Tüm bunlar gösteriyor ki sosyal ağlar toplumsal feryadın katlanarak yayılmasında ciddi bir araç haline gelebiliyor. Ancak kimi zaman bu feryat yanlış bir şekilde yönlendirilmiş olabilir. Ve emin olun sosyal ağlarda oluşan bir çığın, kurumunuzun veya şahsınızın üzerine düşmesi en son isteyeceğiniz şeydir. Örneğin bu haftanın başında, muhtemelen iyi niyetle başlayan ancak üslup ve uygulamada başarılı bir şekilde yönetilemeyen bir sosyal medya kampanyası Türkiye'nin önde gelen bir havayolu şirketinin ciddi anlamda itibar kaybetmesine neden oldu. Yine benzer şekilde, sanatçı, siyasetçi ve kimi kurumlar aleyhine başlatılan suçlayıcı kampanyaların şirazesinden çıktığını üzülerek görüyoruz. Filan sanatçı gösterisini iptal edeceğine yardım yapsaymış, falanca kurum yardımı neden trenle göndermiyormuş, halen yardım açıklaması yapmayan kurumların listeleri vb. mesajlar şu sıralar yoğun bir şekilde Twitter'da Trending Topic oluyor.
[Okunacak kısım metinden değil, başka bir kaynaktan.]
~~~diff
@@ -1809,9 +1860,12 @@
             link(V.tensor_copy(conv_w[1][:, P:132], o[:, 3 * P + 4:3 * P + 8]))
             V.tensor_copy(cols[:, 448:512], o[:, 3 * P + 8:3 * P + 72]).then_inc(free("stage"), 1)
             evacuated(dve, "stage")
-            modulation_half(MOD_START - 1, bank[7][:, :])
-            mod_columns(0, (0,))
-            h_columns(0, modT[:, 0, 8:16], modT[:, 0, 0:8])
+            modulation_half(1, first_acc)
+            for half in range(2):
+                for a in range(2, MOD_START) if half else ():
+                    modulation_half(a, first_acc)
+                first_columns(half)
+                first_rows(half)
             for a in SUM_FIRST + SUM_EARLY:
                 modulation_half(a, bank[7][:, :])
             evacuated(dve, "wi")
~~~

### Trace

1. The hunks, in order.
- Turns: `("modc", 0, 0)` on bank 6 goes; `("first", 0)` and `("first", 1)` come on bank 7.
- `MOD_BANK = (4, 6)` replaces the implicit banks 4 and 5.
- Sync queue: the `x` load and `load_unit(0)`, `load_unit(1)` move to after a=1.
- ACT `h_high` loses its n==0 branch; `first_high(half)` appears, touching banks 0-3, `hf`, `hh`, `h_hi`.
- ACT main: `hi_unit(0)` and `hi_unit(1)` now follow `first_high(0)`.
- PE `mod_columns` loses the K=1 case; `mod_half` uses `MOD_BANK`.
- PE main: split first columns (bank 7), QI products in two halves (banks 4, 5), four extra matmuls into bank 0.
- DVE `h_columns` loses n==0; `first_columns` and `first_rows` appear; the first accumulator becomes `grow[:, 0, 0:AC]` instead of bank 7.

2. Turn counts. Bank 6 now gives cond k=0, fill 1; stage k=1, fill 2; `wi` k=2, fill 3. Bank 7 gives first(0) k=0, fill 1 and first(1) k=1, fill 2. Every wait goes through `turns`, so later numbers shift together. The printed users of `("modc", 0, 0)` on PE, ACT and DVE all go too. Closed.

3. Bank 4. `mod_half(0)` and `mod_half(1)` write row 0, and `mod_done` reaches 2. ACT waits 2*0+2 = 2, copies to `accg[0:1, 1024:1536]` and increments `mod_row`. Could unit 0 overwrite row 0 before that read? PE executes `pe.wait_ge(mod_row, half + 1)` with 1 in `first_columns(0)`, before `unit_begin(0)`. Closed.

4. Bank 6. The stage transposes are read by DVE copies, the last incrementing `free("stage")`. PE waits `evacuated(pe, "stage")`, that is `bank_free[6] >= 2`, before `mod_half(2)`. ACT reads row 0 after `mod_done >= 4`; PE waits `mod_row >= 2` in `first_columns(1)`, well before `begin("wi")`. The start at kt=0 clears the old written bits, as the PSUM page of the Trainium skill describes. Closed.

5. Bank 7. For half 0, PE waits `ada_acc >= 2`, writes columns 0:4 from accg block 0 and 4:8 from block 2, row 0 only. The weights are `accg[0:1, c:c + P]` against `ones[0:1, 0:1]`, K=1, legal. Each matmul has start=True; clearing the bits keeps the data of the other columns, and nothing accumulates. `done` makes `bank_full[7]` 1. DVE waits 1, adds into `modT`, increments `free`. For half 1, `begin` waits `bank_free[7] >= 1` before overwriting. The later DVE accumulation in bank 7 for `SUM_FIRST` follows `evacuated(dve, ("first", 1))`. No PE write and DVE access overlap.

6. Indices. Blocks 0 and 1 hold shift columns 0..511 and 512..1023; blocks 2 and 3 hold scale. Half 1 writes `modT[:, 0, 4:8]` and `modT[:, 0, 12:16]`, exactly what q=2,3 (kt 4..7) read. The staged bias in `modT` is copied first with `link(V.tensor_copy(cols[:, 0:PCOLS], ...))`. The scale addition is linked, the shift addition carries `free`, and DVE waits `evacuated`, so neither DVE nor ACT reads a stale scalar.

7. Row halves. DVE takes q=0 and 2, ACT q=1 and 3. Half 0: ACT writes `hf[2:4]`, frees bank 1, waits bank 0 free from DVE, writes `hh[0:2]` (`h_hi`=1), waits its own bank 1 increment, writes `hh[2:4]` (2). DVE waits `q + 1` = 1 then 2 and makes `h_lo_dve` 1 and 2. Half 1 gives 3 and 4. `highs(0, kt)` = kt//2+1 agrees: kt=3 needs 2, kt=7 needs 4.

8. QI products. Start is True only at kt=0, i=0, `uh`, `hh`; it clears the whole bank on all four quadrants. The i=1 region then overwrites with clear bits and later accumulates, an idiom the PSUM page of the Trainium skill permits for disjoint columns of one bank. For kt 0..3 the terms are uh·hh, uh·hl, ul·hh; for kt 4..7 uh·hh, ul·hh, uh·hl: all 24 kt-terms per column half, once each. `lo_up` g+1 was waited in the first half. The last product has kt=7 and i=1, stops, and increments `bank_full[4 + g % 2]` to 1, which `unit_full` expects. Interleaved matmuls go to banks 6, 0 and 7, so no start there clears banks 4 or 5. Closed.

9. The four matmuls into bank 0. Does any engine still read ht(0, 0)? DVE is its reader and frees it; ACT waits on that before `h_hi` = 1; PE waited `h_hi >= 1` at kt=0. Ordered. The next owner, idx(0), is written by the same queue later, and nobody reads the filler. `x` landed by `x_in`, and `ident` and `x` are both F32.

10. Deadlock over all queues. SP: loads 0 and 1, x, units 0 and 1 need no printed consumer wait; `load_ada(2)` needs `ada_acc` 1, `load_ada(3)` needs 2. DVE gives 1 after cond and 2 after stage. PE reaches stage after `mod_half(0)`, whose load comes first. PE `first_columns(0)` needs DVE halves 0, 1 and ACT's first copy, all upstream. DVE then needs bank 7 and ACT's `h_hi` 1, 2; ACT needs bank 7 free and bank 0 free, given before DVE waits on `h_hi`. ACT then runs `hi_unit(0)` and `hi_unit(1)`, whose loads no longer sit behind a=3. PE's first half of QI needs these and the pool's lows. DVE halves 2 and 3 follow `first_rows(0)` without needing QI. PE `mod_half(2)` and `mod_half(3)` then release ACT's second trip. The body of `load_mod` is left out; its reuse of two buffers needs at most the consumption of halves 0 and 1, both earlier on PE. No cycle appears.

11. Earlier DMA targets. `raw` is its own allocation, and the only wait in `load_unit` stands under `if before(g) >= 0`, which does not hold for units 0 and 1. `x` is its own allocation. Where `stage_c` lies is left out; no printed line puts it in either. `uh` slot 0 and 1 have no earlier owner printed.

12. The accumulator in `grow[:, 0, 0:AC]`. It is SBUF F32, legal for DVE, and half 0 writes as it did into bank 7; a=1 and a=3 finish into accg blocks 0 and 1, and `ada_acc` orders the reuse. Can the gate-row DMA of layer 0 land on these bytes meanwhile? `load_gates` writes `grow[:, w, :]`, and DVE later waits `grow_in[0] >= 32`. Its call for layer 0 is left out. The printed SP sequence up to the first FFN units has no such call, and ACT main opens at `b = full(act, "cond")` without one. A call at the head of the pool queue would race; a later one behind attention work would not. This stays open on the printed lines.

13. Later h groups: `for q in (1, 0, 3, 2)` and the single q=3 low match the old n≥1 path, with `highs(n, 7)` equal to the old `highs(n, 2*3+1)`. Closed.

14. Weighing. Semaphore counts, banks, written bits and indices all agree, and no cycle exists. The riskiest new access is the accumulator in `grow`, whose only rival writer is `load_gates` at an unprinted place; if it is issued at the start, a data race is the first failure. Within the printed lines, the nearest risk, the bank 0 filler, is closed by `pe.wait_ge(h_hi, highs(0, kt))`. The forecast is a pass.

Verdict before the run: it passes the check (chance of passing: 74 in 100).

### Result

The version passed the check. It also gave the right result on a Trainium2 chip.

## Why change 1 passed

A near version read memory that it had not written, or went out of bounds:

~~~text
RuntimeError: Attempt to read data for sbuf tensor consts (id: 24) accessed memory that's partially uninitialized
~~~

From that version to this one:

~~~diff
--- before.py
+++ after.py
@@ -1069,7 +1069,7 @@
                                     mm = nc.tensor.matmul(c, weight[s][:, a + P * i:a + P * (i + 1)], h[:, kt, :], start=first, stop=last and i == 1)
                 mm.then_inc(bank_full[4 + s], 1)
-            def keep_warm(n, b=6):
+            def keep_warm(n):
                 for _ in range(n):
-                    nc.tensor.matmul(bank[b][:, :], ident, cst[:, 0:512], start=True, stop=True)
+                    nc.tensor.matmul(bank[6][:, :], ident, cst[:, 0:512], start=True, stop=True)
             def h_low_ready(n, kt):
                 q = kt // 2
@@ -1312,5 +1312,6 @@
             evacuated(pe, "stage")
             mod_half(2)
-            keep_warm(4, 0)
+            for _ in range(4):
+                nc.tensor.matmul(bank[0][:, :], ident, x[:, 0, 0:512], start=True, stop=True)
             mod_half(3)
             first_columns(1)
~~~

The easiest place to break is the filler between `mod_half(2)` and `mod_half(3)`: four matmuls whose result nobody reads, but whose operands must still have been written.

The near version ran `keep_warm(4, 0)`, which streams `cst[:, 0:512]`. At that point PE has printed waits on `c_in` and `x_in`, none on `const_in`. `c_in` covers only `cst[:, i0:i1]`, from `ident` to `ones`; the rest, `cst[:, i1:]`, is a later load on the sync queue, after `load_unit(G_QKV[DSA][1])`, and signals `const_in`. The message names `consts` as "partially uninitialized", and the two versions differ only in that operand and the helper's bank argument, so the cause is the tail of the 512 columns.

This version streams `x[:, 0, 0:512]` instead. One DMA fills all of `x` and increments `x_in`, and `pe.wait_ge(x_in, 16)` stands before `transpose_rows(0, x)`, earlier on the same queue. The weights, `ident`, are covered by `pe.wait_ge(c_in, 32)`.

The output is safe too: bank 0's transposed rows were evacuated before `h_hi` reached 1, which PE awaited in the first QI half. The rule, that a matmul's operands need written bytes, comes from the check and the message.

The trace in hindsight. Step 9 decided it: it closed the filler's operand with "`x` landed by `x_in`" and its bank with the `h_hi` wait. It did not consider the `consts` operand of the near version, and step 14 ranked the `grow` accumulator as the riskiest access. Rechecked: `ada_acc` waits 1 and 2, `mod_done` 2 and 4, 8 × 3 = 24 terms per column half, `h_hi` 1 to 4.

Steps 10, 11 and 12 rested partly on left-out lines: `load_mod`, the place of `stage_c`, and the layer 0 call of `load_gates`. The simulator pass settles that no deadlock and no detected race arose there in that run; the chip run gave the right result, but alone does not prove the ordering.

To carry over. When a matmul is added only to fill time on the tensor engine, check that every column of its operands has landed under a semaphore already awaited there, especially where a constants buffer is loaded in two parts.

Türkiye'de birçok kurum sosyal sorumluluk gereği zaten bu tarz felaketler olmasa bile ciddi yardımlar yapıyor. Ancak bu kurumlar ve kişiler, artık gizli yaptıkları destekleri ne yazık ki daha aleni bir şekilde yapmak zorunda kalıyorlar. Çünkü sosyal ağlarda aleyhlerine gelişebilecek herhangi bir kıvılcımdan ciddi anlamda çekinir hale geldiler.
Sosyal ağların birçok kurum tarafından başarılı bir pazarlama aracı olarak kullanıldığını daha önceden birçok kez yazmıştık. Aynı araç kendi inisiyatifiniz dışında gelişecek aksi bir durum sebebiyle kurumunuz için ciddi bir tehdit haline gelebilir.